Search autocomplete (typeahead) is a panel of top-N query candidates that refreshes as you type, and it shows up almost everywhere: search boxes, browser address bars, messenger fields, and store product search. It looks like a small feature, but behind it sits a standalone architecture with an extremely tight per-keystroke latency budget.
Unlike the neighboring full-text search case, here we rank query candidates by prefix rather than documents by query. The core is a prefix structure (trie, compressed trie, or FST) with precomputed top-K at nodes, a hot read path through an edge cache, and a heavy offline rebuild of the dictionary from aggregated query frequencies.

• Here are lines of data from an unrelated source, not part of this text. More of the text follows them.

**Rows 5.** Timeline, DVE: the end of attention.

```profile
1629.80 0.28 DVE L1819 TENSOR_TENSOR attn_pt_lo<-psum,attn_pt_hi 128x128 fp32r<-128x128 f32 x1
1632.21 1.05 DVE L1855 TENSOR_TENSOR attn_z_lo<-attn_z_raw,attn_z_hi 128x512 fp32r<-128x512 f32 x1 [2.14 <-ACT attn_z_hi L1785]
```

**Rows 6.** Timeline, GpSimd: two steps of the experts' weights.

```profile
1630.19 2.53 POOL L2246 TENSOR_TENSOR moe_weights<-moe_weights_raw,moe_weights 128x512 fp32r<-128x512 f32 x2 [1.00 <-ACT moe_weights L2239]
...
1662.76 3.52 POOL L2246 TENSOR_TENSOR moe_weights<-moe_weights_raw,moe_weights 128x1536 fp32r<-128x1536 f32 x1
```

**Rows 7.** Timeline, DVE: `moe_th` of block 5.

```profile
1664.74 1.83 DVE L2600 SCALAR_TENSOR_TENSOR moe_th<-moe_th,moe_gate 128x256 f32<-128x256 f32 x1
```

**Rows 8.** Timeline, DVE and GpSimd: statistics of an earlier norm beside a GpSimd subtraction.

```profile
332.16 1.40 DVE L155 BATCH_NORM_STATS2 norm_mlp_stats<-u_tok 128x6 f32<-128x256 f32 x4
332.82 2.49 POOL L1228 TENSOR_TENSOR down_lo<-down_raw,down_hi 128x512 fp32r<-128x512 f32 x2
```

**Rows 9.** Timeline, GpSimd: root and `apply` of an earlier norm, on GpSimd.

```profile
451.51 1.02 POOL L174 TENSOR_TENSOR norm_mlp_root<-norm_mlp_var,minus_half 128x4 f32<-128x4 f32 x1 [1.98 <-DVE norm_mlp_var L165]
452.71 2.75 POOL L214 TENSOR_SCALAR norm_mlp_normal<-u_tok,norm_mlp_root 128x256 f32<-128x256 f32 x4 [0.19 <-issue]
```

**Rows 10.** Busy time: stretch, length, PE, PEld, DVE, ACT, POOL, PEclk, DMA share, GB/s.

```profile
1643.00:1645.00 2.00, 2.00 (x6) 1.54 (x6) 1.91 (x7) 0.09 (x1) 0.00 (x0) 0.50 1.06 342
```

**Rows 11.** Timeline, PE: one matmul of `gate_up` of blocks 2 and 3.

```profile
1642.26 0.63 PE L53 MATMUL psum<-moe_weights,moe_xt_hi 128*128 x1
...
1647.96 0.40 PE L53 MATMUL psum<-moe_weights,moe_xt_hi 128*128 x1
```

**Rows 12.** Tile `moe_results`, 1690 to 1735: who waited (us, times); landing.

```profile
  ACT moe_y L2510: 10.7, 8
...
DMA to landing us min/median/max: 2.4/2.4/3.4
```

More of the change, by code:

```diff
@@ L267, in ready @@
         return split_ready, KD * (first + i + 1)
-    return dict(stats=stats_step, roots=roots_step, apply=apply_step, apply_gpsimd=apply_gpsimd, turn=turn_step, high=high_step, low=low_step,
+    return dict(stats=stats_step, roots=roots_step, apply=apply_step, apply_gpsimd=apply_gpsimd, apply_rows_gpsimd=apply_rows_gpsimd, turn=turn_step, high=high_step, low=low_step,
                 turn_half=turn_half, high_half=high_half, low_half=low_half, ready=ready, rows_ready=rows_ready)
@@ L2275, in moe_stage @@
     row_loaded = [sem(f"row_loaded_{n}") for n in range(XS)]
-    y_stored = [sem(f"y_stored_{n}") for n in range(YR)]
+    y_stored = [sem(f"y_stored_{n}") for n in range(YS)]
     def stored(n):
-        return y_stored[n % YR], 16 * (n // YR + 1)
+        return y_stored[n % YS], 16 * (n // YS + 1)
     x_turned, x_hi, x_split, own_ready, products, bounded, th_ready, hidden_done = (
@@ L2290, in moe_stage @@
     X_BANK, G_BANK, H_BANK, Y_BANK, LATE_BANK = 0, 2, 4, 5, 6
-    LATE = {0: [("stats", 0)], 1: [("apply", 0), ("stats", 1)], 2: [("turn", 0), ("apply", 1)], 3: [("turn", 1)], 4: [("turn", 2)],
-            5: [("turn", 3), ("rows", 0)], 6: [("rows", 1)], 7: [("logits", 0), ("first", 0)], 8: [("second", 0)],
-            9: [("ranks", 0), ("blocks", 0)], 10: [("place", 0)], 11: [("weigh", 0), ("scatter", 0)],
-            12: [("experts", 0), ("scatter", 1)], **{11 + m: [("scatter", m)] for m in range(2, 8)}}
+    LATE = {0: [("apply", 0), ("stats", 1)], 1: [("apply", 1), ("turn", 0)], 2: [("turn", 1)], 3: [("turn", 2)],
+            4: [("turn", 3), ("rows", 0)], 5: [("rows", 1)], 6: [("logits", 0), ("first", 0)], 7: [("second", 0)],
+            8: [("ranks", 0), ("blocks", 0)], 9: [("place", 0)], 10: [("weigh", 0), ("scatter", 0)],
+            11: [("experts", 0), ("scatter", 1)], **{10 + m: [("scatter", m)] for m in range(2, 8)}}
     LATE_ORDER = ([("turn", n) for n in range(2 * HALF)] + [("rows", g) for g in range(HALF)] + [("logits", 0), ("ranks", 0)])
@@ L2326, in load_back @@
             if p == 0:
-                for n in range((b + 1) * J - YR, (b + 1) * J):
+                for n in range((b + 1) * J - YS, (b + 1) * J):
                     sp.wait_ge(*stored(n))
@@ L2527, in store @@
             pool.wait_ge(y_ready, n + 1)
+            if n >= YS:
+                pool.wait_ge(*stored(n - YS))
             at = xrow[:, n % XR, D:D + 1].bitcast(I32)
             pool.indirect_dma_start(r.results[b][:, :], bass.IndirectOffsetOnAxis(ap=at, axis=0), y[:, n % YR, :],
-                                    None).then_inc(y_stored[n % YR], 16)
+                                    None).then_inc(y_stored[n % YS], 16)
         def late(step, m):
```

In interviews this case is valued for its clean online/offline split, clear memory-versus-latency trade-offs, and a wealth of practical details: debounce, sharding by prefix, freshness, personalization, fuzzy typo handling, and log privacy. Working through it gives you a ready framework for reasoning about any suggestion system.
Pipeline Thinking
Ingestion, partitioning, deduplication, and stage latency drive system behavior.
Serving Layer
Index and cache-locality decisions directly shape user-facing query latency.
Consistency Window
Explicitly define where eventual consistency is acceptable and where it is not.
Cost vs Freshness
Balance update frequency with compute/storage cost and operational complexity.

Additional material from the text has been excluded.